The Mission Condition: Outwardly Mobile
A mural + assemblage collaboration with Dustin Fosnot. It is a poetic expression of the precarious state that many communities find themselves in because of the current real estate speculation and the gentrification of San Francisco.
In the painting, evicted houses, single rooms lost to airbnb, shopping carts, boxes, Occupy-tents, all sorts of City dwellings teeter on stilts and flimsy mobiles.Some of the painted houses were based on actual households in jeopardy at the time, and the stilts they rest on are planted in a gold-colored baseboard at the foot of the wall.
Through rescue by tenuous rope ladders, Dustin Fosnot's tree houses are a cozy arrival point, an escape from the painted rickety stilt-houses.
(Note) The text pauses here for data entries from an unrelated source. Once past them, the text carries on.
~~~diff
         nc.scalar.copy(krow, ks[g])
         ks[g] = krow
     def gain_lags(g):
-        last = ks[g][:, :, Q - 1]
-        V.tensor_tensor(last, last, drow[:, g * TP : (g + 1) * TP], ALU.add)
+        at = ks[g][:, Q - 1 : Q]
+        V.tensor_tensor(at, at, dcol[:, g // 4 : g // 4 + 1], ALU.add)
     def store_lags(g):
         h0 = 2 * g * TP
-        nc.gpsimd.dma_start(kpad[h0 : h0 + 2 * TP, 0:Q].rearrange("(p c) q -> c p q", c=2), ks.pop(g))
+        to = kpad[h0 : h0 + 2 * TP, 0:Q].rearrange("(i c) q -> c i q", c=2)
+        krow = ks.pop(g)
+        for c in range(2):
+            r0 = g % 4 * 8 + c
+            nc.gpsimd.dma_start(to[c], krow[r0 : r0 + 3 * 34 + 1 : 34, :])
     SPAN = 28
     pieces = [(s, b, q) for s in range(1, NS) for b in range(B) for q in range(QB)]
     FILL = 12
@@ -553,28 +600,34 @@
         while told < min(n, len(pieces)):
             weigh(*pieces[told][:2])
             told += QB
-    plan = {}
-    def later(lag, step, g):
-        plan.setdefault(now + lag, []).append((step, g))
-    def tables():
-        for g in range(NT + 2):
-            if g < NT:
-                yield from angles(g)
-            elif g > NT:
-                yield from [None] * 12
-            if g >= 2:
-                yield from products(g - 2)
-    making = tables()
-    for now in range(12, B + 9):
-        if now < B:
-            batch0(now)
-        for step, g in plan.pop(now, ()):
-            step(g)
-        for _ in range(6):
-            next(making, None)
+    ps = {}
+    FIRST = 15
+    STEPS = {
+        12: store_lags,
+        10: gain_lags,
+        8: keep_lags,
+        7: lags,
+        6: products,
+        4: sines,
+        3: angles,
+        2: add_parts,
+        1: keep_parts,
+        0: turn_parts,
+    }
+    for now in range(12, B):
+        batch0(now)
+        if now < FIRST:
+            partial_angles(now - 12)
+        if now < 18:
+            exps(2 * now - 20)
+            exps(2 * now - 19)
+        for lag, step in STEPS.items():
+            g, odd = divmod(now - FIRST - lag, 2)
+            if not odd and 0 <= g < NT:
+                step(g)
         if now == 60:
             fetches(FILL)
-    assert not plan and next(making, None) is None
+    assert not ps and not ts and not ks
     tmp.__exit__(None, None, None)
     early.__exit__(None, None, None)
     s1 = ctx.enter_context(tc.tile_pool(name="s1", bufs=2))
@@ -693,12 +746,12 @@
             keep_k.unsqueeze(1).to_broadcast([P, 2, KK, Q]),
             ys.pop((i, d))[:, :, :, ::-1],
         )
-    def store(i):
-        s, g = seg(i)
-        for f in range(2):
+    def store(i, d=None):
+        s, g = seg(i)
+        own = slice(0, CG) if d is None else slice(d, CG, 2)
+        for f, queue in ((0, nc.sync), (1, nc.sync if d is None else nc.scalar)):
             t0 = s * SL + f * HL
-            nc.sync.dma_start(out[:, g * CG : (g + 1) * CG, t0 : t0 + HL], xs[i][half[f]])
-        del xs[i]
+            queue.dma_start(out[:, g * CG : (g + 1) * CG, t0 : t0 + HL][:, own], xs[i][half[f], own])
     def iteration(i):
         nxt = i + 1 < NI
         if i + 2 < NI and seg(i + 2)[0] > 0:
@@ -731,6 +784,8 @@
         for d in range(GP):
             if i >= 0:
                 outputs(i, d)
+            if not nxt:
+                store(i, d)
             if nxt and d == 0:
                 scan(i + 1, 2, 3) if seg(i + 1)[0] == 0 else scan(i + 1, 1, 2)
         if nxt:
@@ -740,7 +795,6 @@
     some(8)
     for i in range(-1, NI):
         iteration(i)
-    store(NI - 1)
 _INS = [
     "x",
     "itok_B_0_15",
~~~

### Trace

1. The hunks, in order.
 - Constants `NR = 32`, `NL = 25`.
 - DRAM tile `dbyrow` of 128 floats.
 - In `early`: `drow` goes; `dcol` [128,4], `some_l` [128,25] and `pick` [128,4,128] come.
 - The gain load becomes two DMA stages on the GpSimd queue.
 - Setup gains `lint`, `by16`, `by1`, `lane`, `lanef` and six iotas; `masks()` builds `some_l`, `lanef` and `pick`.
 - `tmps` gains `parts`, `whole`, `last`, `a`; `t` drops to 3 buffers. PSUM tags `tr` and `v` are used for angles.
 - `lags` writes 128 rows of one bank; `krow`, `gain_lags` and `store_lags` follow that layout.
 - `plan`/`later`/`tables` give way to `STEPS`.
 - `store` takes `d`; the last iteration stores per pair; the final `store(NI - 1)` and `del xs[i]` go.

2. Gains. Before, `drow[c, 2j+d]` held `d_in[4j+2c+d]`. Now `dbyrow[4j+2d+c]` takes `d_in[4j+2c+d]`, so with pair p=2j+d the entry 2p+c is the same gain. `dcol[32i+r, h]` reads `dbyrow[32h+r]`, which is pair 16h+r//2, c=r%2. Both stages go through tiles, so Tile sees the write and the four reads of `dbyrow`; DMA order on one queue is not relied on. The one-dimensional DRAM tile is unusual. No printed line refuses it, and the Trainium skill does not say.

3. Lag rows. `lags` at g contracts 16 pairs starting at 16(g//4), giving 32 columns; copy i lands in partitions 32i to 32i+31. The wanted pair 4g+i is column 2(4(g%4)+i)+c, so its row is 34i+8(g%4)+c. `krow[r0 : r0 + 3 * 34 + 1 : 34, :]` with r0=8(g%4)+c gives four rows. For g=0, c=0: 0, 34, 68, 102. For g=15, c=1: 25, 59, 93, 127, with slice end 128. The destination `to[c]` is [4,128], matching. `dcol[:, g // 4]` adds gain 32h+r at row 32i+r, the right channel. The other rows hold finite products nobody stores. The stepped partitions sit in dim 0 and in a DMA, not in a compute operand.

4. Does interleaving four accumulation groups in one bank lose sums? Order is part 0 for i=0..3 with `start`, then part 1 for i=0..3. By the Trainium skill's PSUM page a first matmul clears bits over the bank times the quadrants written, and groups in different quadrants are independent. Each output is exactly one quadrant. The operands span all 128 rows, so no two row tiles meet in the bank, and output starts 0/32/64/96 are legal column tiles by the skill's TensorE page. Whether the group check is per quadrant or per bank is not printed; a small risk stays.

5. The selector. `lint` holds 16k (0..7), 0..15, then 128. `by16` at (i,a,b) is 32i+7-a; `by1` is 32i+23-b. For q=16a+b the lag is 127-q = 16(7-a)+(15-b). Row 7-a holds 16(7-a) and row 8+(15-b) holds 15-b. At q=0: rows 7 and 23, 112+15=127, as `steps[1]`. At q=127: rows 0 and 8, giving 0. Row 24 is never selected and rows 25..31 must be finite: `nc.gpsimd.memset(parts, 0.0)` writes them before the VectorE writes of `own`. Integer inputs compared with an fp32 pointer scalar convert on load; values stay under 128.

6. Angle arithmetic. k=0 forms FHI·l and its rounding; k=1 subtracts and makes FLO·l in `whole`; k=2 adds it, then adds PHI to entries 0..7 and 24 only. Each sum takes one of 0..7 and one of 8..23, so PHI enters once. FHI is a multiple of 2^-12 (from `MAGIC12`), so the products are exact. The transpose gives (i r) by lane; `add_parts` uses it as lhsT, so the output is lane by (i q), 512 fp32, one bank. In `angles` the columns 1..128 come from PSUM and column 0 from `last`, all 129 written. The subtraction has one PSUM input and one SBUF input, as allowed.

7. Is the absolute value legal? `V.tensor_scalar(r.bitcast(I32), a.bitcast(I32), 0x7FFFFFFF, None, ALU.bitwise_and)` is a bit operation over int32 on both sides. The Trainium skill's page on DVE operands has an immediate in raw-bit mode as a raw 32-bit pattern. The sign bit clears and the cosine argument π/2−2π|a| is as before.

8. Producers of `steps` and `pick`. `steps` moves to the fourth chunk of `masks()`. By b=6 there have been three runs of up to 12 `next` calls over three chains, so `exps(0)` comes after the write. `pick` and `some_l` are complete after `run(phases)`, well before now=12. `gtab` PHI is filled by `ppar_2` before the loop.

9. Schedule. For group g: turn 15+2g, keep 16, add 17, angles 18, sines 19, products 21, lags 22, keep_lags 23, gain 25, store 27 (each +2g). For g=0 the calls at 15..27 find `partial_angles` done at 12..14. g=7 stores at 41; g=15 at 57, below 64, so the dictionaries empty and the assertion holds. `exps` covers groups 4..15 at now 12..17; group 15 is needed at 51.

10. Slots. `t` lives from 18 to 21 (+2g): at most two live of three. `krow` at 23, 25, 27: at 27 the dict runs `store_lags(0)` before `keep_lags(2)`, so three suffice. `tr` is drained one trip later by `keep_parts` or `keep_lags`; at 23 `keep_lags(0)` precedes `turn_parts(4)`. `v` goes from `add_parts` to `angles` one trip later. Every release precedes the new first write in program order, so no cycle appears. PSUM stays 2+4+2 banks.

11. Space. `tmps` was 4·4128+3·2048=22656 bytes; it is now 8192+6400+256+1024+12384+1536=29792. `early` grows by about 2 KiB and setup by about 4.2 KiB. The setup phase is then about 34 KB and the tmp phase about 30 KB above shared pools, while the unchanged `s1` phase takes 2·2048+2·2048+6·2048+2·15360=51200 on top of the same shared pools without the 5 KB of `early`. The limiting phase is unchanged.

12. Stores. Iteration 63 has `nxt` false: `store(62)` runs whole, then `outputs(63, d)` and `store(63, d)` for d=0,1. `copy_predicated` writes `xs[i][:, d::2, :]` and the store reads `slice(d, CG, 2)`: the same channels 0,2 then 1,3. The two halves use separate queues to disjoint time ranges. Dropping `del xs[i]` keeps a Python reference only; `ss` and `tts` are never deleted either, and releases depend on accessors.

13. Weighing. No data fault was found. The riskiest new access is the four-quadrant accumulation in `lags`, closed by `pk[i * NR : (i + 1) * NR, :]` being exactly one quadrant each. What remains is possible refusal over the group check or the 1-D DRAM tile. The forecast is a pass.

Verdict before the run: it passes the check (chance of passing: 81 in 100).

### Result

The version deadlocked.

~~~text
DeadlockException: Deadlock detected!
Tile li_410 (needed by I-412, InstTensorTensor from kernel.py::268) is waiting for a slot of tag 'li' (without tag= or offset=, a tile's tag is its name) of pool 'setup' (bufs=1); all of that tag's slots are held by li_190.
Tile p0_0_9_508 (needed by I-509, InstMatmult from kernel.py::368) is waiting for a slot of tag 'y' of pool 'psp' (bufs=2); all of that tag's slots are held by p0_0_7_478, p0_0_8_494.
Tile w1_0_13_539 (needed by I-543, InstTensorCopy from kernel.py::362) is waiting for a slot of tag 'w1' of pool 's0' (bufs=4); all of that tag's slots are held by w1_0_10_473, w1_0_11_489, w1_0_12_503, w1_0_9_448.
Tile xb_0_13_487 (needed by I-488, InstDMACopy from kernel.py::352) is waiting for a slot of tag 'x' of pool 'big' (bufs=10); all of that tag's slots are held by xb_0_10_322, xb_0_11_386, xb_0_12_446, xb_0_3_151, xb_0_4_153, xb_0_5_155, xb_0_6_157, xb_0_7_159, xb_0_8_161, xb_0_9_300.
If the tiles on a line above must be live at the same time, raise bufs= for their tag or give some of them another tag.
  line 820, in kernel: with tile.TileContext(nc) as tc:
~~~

Part bohemian dream, part favela, the cozy, lovingly furnished and lit dwellings on an upside-down tree are an "Invisible Cities"-like idea of a place: it's the community we carry within, the warmth we will bring to our place of arrival after our uprooting, whatever and wherever it may be.
The elevated position of the tree houses is either hopefulness or irony, depending on your level of optimism, as the upward-swinging rope ladders cast a downward shadow on the wall, representing our fears, as we notice the likely direction of our mobility.